After comparing the fish’s “fingerprint” against a library of species profiles, the computer presents its verdict. This time it’s not guilty: “cod”, reads the screen. But just as often, such tests will reveal fraud — cod mixed with something cheaper, whiting perhaps, or a different species entirely.

Professor Chris Elliott, the institute’s 56-year-old founder and an international expert on food integrity, puts it plainly: “What we eat and where it comes from, generally, we don’t know any more. It’s a very complex web. Every time you have a transaction [in the supply chain], there’s another opportunity to cheat.” And every week his lab picks up several cases of food fraud happening somewhere in the world. “If we think about Europe first of all,” Elliott says, “we pick up more and more reports now about the mafia getting involved in criminal activity in food. Part of that is because in other areas of criminal activity they’ve been involved in, they’ve been clamped down on.”

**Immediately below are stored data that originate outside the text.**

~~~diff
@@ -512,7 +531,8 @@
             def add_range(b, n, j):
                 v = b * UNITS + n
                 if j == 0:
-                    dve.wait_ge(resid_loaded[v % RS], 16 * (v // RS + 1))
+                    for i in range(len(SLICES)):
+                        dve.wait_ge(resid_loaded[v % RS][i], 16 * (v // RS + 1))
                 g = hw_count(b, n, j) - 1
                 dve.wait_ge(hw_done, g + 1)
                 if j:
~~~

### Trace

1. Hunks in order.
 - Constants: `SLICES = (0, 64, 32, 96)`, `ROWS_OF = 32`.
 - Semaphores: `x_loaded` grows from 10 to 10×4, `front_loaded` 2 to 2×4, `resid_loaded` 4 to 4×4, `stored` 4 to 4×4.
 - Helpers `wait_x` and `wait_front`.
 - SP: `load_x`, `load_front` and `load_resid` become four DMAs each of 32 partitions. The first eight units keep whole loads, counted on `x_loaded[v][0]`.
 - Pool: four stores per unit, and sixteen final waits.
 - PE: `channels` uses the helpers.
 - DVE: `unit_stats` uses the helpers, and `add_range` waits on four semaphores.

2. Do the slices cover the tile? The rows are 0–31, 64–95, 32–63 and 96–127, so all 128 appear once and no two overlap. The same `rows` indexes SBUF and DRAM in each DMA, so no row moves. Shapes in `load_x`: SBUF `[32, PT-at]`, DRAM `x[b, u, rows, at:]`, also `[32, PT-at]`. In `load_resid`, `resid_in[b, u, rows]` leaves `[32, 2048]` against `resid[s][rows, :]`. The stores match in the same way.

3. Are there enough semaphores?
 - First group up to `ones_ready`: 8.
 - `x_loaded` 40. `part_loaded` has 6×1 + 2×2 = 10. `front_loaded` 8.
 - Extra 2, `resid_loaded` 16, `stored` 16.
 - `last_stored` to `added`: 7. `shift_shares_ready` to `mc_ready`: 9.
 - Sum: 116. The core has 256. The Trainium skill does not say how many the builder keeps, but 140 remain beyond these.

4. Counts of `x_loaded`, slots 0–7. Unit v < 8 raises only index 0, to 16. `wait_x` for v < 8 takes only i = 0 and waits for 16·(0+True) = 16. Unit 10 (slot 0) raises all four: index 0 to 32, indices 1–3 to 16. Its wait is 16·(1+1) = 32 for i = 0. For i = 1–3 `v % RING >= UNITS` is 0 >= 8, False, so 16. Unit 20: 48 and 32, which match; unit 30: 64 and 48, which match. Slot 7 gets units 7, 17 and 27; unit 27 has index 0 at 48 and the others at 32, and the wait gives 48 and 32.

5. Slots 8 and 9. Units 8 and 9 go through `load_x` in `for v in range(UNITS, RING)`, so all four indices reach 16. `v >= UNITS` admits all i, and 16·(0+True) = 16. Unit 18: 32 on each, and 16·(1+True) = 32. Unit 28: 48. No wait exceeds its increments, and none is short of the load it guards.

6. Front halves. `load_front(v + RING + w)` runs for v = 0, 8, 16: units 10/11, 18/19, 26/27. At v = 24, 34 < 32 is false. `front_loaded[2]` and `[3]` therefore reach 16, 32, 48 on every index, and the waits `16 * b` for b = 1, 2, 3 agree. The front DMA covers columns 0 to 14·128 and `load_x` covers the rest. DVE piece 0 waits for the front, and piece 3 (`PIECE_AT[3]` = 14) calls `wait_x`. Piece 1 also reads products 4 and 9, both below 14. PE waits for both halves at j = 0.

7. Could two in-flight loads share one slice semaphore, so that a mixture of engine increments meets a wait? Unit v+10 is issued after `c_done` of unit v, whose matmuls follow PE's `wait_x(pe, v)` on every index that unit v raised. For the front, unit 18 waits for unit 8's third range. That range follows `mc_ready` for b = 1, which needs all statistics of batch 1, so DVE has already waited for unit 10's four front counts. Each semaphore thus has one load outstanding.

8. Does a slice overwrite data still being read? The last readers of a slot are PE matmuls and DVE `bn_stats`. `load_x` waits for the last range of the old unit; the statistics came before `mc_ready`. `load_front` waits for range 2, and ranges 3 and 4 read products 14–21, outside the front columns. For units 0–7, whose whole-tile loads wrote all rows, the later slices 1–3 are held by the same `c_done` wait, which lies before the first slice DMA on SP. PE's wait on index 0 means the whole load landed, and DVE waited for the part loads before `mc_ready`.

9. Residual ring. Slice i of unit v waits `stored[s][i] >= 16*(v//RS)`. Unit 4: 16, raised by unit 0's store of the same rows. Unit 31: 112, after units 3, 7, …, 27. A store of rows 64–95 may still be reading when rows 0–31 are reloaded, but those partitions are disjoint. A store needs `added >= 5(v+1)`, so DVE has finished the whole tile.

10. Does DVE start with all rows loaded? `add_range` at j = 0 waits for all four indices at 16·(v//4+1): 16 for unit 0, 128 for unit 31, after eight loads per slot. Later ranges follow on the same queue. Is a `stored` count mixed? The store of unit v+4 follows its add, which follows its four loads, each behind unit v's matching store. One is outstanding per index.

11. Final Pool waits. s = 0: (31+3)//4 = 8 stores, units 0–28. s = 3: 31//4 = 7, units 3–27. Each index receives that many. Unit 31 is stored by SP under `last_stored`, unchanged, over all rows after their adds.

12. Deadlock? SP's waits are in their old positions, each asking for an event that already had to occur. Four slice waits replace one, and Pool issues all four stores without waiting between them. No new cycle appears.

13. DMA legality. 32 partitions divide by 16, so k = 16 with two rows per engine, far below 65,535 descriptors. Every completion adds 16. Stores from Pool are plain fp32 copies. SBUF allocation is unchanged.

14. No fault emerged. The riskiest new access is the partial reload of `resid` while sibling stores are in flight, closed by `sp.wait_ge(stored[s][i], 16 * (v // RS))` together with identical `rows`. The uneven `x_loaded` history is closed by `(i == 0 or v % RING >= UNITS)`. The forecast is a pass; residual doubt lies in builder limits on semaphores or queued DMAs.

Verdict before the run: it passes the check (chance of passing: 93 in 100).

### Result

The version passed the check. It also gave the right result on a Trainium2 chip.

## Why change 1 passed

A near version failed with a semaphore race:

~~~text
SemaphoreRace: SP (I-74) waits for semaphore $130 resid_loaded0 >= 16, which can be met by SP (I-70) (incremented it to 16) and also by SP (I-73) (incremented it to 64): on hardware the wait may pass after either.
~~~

A passing colleague reminds Elliott that he has a pile of non-disclosure agreements to sign; Elliott nods his head ruefully. Samples sent to the institute for testing come from companies around the world, including the UK supermarket chains. Last year, for example, the institute surveyed dried oregano and found 25 per cent of the samples supplied from supermarkets, online retailers and corner shops contained substances other than oregano. Spinning on one of the high-tech screens is a mathematical representation of a new sample of “oregano” dotted with different colours for its adulterant parts: olive, myrtle and hazelnut leaves, as well as sumac, phlomis and cistus. In a little tray on the lab worktop, the green flakes look perfectly innocent. A researcher tests another sample with a handheld device that could eventually be used in key audit points of supply chains. “[In Star Trek] we can do any type of sample and any type of extraction,” says Simon Haughey, senior research scientist.